## Exercise
Wherever a line holds the word "message", copy that line from the data.

## Exercise material
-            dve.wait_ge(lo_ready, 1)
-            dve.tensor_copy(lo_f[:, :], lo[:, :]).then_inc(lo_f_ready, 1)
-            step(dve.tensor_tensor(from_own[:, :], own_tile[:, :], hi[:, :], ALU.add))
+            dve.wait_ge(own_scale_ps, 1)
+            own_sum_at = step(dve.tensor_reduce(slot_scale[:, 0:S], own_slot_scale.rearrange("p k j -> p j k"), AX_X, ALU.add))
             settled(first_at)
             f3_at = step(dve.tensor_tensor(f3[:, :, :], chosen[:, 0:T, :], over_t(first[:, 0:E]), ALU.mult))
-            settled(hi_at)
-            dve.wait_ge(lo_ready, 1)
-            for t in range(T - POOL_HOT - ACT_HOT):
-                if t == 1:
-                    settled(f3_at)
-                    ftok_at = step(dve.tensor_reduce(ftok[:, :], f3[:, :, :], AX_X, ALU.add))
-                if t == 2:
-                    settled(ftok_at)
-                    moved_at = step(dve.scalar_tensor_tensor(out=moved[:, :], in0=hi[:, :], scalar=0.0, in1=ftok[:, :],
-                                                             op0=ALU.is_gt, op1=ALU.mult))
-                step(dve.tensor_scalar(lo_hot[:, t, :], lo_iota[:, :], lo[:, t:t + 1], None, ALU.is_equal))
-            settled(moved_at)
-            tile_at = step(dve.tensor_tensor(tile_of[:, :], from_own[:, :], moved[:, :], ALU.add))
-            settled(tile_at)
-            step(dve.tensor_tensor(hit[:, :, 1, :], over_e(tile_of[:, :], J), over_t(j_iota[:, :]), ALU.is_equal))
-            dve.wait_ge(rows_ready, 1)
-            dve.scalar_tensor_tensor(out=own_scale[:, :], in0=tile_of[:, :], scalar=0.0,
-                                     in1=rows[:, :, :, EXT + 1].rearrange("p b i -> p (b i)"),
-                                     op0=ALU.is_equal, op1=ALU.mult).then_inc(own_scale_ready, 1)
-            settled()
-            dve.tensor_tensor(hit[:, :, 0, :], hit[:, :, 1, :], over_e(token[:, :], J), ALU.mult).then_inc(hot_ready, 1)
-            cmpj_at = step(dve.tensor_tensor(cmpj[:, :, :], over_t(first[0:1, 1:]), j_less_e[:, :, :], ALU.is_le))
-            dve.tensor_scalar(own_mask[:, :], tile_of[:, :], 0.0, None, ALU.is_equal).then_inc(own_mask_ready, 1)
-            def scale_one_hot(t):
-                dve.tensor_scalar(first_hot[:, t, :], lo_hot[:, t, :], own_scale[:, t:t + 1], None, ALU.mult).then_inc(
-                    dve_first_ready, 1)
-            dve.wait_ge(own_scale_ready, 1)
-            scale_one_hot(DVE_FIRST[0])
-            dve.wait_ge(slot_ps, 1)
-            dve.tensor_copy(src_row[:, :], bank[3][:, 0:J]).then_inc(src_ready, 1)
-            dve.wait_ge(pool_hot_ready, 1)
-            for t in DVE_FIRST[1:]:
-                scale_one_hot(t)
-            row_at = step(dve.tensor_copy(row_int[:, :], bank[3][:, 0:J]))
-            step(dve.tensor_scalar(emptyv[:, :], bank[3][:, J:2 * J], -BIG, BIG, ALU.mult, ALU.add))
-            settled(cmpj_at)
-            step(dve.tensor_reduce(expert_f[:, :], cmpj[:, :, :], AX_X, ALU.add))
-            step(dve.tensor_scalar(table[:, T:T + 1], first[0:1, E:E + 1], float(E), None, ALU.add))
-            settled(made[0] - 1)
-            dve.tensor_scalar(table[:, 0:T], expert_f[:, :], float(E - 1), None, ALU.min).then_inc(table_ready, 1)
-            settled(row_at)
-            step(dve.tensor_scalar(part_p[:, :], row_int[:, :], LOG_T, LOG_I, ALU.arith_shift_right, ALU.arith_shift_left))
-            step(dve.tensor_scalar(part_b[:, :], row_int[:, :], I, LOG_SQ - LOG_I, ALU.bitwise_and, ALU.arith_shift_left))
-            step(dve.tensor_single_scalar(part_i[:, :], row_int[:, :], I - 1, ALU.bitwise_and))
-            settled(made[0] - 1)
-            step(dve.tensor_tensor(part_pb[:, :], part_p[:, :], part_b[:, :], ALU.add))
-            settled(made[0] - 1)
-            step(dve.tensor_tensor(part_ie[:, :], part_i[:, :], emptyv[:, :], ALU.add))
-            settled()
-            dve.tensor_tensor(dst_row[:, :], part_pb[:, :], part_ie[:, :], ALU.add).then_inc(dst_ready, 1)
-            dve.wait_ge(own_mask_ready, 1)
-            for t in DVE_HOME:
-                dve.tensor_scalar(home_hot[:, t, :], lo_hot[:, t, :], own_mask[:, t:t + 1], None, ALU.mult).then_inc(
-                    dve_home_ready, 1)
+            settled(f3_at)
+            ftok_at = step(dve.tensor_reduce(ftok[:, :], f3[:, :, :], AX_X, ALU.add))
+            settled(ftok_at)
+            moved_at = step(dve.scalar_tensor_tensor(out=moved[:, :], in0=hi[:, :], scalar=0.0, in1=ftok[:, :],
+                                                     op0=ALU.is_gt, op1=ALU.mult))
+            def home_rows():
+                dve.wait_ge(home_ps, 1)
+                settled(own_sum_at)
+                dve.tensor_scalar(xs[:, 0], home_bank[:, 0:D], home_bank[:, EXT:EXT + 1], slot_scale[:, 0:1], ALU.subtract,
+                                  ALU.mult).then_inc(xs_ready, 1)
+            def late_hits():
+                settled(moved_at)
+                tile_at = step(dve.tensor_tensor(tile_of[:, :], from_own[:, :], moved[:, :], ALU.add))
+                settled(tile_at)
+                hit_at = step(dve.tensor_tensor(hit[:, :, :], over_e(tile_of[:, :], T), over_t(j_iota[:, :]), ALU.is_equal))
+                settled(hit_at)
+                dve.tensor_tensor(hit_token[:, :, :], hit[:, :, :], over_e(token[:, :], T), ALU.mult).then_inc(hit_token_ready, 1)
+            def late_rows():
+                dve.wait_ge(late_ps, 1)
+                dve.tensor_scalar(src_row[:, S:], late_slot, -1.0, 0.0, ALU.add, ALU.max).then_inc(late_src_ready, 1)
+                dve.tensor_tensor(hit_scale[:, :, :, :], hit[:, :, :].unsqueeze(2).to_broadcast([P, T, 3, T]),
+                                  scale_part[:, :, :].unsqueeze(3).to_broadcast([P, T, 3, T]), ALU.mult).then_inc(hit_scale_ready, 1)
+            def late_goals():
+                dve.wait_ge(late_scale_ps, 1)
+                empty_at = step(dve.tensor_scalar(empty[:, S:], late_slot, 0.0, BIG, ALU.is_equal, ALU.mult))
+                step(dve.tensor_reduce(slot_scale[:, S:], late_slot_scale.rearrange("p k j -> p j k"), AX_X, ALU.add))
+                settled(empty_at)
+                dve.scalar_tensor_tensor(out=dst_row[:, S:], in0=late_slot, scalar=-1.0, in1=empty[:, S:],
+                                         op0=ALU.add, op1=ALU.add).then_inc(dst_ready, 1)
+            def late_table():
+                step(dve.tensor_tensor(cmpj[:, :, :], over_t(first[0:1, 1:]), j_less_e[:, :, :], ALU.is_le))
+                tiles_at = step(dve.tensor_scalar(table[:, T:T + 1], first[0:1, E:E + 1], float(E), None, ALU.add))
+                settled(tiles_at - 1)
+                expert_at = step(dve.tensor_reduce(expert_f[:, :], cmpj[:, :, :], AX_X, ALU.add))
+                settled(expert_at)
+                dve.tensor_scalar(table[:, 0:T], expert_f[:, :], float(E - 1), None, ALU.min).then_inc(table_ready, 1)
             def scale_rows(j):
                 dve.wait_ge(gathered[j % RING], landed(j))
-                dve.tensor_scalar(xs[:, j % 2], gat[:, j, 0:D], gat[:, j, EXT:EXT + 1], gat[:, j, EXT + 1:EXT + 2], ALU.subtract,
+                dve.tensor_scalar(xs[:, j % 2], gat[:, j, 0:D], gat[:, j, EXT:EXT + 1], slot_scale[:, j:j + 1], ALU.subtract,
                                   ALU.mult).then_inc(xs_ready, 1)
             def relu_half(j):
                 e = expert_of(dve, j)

* * *

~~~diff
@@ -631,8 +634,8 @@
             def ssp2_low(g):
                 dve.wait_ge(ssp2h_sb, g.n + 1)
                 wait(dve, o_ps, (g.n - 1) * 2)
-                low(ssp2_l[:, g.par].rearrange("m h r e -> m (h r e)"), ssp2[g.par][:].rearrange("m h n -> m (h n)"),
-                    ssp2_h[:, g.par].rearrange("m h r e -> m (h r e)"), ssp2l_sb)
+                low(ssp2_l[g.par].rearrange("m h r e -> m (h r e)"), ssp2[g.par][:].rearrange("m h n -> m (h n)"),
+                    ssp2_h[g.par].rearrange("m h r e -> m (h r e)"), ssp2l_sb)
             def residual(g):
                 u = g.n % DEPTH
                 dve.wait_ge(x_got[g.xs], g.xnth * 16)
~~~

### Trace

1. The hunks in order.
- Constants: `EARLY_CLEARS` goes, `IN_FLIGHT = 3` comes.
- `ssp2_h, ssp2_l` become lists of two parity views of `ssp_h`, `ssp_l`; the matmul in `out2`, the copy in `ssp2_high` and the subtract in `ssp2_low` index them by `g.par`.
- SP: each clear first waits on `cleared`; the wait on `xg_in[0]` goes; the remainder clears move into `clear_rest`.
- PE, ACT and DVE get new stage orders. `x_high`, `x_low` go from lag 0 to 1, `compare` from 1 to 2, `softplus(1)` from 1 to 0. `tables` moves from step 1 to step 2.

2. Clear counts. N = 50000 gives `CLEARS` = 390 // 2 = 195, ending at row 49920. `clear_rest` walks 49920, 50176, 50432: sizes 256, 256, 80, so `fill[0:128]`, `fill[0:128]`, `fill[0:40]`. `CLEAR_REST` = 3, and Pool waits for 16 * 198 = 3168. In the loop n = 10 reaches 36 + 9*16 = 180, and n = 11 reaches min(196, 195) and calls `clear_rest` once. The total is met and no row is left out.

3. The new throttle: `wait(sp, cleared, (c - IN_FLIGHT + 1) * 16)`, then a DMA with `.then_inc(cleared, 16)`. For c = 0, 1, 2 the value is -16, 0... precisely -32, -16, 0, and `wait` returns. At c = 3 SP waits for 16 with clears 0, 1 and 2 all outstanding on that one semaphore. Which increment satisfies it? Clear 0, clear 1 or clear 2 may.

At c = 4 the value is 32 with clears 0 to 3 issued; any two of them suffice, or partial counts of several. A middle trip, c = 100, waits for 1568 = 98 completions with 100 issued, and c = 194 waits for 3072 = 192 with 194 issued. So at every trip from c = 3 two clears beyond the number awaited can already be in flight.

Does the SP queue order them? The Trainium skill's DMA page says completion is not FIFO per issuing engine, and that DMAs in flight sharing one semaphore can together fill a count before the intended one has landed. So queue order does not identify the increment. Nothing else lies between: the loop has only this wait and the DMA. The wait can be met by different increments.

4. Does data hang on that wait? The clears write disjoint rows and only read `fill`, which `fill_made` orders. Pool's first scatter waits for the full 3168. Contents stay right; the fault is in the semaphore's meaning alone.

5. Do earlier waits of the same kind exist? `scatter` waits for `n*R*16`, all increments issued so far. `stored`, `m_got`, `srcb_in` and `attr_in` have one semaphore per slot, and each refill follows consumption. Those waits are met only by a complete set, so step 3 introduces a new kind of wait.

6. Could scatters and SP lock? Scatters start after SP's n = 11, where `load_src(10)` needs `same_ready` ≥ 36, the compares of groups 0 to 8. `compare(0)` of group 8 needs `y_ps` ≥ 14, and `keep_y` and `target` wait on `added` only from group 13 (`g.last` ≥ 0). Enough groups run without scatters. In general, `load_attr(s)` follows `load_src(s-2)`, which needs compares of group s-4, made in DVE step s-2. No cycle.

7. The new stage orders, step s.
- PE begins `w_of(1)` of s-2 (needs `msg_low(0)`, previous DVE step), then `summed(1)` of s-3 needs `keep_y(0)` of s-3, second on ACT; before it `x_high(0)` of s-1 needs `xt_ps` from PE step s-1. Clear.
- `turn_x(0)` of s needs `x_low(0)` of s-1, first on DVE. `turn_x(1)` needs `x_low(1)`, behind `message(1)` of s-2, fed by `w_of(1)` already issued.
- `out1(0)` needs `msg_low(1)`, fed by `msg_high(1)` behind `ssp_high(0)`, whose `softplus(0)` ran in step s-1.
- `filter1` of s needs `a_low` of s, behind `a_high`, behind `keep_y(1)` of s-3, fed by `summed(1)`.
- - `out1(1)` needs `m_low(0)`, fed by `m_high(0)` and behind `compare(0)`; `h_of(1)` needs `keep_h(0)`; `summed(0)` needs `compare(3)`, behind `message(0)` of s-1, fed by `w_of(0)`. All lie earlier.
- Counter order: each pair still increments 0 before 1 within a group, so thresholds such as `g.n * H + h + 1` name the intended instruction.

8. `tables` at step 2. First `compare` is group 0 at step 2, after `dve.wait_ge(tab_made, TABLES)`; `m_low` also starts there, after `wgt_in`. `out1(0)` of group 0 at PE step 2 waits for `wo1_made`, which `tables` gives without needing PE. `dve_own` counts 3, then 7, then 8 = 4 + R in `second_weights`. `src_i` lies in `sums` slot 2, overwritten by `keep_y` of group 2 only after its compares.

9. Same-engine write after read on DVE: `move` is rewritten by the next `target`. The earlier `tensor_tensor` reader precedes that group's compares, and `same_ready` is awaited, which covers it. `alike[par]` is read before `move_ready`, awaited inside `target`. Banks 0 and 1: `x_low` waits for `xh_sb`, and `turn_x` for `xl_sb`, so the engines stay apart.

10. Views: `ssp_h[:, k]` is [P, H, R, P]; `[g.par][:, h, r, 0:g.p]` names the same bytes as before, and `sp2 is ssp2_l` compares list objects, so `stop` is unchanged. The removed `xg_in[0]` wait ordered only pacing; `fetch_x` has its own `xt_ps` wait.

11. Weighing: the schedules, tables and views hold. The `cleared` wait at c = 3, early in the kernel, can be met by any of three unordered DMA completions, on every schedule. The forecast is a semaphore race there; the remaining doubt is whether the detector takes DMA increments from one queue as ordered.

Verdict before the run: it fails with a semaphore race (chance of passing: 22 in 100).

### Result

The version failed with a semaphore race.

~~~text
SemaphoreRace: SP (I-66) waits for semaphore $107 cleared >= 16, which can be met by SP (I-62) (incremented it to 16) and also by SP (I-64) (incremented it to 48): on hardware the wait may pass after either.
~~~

## Result of this exercise
- `turn_x(0)` of s needs `x_low(0)` of s-1, first on DVE. `turn_x(1)` needs `x_low(1)`, behind `message(1)` of s-2, fed by `w_of(1)` already issued.
- - `out1(1)` needs `m_low(0)`, fed by `m_high(0)` and behind `compare(0)`; `h_of(1)` needs `keep_h(0)`; `summed(0)` needs `compare(3)`, behind `message(0)` of s-1, fed by `w_of(0)`. All lie earlier.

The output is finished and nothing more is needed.